==== DATA SUPPLIED ====

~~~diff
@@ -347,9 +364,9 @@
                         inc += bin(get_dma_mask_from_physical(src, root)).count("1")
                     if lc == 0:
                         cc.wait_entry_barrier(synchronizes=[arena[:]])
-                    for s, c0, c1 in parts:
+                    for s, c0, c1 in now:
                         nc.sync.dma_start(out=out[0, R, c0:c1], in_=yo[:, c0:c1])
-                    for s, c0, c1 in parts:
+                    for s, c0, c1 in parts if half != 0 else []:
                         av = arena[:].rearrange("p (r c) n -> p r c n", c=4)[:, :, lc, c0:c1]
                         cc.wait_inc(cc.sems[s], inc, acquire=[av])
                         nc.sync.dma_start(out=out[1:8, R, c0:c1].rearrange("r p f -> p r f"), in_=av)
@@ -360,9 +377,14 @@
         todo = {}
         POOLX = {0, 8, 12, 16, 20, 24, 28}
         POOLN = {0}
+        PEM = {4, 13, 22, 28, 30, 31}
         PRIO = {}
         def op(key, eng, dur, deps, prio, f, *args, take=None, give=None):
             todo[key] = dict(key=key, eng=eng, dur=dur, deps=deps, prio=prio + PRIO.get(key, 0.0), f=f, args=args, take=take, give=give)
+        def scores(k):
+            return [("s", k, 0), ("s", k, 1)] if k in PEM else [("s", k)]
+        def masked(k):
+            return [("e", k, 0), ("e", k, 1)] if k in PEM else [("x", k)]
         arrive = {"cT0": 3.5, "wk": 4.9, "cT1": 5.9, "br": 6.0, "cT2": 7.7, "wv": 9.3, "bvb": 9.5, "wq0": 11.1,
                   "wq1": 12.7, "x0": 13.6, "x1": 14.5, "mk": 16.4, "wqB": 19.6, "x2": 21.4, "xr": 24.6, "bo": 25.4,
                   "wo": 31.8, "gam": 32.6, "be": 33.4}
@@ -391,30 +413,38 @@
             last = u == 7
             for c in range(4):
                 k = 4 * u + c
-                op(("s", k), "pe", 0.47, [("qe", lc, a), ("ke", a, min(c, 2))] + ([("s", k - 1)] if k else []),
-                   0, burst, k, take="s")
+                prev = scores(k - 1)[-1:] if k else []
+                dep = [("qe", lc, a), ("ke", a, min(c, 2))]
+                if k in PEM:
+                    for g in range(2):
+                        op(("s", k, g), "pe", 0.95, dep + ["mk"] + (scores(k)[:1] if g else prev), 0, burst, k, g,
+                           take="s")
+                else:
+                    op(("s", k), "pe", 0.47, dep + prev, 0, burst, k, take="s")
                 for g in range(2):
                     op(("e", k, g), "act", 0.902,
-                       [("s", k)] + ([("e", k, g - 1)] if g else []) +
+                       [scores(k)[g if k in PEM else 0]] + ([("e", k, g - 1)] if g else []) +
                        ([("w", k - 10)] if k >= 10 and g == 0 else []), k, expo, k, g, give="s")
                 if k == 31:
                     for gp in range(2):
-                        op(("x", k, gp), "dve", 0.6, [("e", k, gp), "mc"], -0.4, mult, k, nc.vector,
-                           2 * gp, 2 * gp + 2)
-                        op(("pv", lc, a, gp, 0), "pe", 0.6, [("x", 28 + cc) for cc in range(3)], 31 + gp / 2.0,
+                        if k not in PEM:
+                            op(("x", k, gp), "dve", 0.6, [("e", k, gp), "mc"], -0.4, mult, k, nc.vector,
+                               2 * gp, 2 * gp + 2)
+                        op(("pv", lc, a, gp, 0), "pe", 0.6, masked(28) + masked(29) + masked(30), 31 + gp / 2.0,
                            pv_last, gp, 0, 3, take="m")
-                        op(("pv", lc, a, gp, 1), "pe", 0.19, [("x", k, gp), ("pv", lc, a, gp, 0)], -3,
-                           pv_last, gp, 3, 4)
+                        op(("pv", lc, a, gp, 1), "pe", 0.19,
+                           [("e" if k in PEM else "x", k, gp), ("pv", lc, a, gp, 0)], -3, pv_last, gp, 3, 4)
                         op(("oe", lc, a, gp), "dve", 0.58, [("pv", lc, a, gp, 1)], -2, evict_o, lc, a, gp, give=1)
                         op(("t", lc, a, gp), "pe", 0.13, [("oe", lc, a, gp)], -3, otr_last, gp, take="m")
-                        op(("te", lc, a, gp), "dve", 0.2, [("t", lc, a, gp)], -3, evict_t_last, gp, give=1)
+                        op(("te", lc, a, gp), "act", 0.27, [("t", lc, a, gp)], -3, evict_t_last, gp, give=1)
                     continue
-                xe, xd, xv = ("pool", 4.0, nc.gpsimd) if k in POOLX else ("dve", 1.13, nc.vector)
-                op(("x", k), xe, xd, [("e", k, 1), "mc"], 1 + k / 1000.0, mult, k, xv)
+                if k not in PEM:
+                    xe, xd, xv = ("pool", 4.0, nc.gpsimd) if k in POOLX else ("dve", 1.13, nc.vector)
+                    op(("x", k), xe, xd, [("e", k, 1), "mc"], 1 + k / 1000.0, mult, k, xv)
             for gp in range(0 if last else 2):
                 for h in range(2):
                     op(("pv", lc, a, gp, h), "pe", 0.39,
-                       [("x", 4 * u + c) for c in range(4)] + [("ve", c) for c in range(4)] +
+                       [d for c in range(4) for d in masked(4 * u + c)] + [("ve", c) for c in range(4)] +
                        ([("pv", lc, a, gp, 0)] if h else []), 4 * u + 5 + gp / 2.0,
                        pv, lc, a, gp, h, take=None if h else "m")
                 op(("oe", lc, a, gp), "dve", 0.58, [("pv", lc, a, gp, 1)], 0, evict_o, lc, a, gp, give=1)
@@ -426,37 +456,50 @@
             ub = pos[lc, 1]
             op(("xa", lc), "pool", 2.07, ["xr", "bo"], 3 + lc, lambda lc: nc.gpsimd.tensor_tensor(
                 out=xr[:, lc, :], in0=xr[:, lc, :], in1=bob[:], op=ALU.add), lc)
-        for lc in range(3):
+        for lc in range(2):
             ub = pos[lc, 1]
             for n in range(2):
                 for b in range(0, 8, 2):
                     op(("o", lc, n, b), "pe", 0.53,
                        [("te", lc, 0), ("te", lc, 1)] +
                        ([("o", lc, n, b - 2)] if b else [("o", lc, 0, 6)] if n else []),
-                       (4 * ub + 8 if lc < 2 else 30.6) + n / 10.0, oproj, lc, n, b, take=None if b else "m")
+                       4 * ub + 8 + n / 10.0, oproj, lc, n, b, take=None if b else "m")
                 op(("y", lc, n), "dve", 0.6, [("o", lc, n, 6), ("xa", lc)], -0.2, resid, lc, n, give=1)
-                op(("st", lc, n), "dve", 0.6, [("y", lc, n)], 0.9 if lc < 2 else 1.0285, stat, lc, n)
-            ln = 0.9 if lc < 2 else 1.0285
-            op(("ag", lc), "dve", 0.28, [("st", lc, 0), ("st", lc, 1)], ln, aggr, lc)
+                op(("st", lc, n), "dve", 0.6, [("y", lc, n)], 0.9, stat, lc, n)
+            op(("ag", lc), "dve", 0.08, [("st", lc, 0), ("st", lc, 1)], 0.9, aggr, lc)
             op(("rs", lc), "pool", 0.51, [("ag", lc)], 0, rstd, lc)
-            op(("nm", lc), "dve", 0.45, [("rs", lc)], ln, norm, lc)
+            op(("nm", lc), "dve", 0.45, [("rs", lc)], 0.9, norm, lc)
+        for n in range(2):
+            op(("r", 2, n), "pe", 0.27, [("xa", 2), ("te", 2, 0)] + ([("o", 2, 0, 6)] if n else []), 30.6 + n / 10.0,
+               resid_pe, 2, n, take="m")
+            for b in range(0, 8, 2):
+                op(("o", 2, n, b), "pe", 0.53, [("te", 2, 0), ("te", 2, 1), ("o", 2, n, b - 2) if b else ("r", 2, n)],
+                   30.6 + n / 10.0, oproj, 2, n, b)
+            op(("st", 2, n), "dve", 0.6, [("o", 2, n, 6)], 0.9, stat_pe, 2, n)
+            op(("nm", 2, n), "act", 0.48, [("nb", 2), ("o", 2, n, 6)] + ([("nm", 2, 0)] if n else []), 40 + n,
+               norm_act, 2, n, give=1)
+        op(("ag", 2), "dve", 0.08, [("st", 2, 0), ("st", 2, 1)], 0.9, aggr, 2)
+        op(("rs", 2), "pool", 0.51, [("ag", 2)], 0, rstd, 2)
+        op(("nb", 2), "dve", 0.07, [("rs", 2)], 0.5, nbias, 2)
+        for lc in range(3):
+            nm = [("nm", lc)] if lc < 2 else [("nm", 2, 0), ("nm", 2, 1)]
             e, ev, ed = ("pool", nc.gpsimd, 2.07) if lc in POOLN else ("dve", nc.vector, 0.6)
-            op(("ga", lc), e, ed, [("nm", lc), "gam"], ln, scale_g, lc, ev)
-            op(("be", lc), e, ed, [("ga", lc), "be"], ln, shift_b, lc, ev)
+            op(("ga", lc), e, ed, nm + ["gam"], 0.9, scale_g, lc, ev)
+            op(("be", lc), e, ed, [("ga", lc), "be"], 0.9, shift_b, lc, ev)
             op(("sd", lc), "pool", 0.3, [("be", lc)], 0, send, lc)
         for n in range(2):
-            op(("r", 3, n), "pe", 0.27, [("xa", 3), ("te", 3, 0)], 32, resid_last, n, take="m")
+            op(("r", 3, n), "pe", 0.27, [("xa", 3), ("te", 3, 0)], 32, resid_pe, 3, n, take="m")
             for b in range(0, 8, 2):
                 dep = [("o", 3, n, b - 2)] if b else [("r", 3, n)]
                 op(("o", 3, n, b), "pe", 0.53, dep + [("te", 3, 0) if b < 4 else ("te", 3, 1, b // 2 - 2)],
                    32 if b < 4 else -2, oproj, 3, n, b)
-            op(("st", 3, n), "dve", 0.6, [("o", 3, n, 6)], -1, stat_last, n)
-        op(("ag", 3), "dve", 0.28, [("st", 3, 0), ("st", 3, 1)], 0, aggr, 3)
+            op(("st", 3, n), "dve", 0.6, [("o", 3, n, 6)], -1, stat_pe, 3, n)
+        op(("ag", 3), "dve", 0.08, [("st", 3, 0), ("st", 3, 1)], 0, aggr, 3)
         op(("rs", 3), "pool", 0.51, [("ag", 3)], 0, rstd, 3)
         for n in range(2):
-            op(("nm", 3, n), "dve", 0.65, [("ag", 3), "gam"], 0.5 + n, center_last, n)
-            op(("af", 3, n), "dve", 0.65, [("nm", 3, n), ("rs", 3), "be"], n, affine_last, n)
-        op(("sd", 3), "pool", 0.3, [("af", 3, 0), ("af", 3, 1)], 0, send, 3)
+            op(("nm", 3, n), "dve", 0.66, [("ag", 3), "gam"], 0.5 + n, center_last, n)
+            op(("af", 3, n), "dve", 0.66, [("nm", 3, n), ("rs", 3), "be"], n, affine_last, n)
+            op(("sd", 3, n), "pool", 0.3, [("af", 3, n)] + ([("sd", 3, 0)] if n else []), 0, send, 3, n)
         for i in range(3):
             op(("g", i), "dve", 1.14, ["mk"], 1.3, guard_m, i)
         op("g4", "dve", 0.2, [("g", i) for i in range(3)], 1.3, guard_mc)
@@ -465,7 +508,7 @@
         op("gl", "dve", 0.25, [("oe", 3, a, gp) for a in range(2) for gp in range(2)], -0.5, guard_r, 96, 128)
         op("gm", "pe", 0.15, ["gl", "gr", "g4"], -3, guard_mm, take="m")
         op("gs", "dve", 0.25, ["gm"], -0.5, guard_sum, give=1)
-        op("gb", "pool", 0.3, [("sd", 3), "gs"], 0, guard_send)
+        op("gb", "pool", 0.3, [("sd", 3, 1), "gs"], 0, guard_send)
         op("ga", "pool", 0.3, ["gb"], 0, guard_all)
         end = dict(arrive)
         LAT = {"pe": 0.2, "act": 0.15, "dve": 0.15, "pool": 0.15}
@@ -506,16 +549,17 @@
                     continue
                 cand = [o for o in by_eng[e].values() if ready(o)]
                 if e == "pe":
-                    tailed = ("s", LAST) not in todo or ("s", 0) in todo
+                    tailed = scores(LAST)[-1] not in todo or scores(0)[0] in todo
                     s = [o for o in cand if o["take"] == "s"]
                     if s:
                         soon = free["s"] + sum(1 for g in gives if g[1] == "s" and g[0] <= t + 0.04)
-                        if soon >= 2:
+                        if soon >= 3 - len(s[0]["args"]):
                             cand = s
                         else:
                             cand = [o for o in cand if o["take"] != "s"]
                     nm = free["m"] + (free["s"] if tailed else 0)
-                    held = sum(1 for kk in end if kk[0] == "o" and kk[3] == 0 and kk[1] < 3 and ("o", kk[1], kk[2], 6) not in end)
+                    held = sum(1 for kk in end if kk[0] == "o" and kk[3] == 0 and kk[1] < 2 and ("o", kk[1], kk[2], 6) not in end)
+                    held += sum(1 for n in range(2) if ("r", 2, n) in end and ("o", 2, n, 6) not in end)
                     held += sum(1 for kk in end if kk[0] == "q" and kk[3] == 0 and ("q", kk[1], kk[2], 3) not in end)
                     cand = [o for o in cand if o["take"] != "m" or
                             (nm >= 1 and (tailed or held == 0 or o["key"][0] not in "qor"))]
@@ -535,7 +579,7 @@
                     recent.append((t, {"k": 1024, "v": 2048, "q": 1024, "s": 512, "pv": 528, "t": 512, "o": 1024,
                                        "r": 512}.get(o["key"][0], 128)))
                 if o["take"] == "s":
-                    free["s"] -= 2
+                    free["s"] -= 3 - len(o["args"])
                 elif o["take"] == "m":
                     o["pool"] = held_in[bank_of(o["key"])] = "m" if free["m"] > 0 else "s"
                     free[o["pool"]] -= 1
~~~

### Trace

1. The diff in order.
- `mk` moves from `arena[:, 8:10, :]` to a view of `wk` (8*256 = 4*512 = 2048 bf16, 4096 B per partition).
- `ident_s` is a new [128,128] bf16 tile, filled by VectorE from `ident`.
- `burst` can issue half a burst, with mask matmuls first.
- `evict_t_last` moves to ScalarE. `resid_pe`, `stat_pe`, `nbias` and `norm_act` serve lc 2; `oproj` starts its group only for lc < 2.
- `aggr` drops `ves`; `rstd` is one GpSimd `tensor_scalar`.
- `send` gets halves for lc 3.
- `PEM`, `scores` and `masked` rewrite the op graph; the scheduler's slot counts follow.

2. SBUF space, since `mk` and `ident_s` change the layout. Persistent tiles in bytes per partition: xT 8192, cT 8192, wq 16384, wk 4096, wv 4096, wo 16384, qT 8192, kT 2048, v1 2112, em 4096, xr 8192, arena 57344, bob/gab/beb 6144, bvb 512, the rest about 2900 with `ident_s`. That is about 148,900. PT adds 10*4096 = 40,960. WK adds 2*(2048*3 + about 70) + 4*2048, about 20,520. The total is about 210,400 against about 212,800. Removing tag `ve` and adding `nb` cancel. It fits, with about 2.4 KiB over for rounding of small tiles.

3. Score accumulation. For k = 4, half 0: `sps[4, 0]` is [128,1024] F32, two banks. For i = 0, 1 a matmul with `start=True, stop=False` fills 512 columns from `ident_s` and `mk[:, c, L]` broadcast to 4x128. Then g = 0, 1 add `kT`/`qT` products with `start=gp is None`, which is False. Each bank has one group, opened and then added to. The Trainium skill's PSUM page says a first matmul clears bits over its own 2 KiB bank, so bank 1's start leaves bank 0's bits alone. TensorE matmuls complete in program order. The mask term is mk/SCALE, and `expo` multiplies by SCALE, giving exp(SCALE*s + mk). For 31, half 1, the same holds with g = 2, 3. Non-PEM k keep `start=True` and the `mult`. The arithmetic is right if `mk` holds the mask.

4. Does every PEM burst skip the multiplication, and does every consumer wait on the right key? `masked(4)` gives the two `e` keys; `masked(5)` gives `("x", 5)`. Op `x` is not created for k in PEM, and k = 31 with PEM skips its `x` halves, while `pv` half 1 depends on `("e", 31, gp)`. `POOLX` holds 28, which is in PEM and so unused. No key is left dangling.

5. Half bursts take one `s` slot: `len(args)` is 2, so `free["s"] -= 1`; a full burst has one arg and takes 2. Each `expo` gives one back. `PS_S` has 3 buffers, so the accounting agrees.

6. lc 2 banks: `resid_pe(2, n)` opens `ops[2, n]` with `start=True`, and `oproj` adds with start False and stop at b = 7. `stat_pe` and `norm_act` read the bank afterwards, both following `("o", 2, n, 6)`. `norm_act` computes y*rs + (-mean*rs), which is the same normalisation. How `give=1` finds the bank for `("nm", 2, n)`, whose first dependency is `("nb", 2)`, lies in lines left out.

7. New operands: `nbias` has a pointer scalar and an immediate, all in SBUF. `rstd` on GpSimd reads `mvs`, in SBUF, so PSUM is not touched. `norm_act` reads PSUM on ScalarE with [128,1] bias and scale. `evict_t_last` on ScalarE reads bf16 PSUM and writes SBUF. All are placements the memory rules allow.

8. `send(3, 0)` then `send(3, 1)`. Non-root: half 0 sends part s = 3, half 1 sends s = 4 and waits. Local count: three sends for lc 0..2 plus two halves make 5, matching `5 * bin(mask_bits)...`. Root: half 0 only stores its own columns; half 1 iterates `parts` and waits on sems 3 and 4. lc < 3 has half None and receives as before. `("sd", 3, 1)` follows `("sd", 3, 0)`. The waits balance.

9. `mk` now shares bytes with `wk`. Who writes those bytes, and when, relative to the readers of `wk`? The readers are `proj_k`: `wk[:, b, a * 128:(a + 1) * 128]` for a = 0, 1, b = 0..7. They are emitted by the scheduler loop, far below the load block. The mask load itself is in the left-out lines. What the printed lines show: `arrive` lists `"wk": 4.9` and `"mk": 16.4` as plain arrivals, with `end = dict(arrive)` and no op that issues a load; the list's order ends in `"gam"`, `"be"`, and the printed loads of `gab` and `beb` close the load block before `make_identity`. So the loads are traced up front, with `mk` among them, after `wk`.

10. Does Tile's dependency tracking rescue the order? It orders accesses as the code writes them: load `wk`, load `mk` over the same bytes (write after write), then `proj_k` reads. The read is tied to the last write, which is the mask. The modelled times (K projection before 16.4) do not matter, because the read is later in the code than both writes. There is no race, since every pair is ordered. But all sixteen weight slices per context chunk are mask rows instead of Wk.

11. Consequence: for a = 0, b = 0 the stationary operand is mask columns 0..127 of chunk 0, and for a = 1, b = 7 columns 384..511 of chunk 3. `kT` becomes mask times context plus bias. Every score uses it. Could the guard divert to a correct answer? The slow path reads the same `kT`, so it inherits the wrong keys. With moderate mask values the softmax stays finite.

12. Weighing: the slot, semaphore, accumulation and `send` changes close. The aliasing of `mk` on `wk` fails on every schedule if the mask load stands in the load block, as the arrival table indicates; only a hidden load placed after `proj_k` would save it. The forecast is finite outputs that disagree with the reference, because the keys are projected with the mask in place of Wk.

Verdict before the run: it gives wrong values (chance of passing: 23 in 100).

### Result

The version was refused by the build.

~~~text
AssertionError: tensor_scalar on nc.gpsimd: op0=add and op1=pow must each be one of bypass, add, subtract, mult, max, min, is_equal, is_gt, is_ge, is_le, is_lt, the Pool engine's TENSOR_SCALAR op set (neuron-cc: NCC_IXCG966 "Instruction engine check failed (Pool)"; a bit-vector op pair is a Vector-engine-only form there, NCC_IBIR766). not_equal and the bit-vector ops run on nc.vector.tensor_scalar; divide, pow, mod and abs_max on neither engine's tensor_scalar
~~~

====

** WHAT TO WORK ON **
Go through the lines above and tally those with the string "Does". The total is all that is needed.

** OUTPUT **
2